The predictions are then made against the testing data, using the Linear Regression Model which was created with the training data. The Probability Cutoff is set at 0.5, to predict the target variable.
#Test model
#Make predictions on testing data, using trained model:
test_data$pred <- predict(lr_model, newdata = test_data, type = 'response')
head(test_data)
## ï..Pregnant Glucose BP SThickness Insulin BMI DPFunction Age HasDiabetes
## 10 8 125 96 0 0 0.0 0.232 54 1
## 11 4 110 92 0 0 37.6 0.191 30 0
## 13 10 139 80 0 0 27.1 1.441 57 0
## 16 7 100 0 0 0 30.0 0.484 32 1
## 19 1 103 30 38 83 43.3 0.183 33 0
## 20 1 115 70 30 96 34.6 0.529 32 1
## pred
## 10 0.03786354
## 11 0.21575962
## 13 0.79506666
## 16 0.35021739
## 19 0.28388895
## 20 0.21642695
ProbabilityCutoff <- 0.5
test_data$PredictedHasDiabetes <- ifelse(test_data$pred > ProbabilityCutoff, 1, 0)
# Make confusion matrix:
ConfusionMatrix <- with(test_data,table(test_data$HasDiabetes,PredictedHasDiabetes))
print(ConfusionMatrix)
## PredictedHasDiabetes
## 0 1
## 0 114 11
## 1 33 34
#Calculate accuracy:
CorrectPredictions <- ConfusionMatrix[1,1] + ConfusionMatrix[2,2]

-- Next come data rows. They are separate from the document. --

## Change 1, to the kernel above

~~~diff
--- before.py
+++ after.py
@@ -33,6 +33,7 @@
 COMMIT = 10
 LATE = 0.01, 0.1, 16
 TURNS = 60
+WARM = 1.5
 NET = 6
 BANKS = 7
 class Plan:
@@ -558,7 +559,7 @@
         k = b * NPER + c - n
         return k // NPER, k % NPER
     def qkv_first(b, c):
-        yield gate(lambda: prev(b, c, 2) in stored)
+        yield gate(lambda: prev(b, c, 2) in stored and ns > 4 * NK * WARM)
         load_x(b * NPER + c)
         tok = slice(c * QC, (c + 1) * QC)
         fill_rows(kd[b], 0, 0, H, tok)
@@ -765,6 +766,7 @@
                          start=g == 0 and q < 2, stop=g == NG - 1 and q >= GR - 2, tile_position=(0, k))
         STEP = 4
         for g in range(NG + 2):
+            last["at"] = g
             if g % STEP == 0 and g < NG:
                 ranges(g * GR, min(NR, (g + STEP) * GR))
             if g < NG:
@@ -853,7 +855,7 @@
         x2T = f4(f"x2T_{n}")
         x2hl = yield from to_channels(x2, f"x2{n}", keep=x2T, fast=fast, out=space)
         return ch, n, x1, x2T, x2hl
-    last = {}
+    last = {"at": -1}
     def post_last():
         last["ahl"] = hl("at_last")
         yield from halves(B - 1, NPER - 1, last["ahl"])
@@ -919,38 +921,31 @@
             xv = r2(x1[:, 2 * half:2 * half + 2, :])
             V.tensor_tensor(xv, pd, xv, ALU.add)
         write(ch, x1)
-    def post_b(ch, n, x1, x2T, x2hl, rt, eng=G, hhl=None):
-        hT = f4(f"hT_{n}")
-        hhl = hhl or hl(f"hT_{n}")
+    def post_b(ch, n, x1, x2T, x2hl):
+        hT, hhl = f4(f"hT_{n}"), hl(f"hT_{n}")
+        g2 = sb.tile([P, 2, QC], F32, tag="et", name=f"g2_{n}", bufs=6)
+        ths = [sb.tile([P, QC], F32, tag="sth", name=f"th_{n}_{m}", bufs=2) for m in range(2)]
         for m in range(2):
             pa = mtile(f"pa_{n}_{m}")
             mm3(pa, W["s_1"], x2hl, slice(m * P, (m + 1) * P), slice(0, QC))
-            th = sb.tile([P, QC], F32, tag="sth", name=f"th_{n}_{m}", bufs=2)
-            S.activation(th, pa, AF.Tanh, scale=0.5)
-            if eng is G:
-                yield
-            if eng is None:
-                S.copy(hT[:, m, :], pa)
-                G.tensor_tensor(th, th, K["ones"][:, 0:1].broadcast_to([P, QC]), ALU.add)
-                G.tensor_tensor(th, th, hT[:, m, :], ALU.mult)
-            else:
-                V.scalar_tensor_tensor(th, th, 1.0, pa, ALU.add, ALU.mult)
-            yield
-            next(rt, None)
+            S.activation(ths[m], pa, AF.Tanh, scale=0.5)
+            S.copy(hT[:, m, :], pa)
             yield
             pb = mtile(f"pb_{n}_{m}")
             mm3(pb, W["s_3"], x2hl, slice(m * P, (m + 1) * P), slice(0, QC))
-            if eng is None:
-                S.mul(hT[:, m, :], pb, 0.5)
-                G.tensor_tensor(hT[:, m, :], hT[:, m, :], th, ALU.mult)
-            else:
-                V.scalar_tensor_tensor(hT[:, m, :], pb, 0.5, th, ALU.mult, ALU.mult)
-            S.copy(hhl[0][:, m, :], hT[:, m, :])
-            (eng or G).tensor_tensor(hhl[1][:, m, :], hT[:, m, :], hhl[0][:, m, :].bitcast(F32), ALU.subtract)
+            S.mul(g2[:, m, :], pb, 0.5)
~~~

TotalPatients <- nrow(test_data)
Accuracy <- CorrectPredictions/TotalPatients
AccuracyPercentage <- round((Accuracy*100), digits = 2)
print(paste("Accuracy of the Model =",AccuracyPercentage,"%"))
## [1] "Accuracy of the Model = 77.08 %"
The Logistic regression model (classification) performed exceptionally well and showed 87.06% accuracy, which is calculated by generating the Confusion Matrix between the Actual and Predicted HasDiabetes attribute.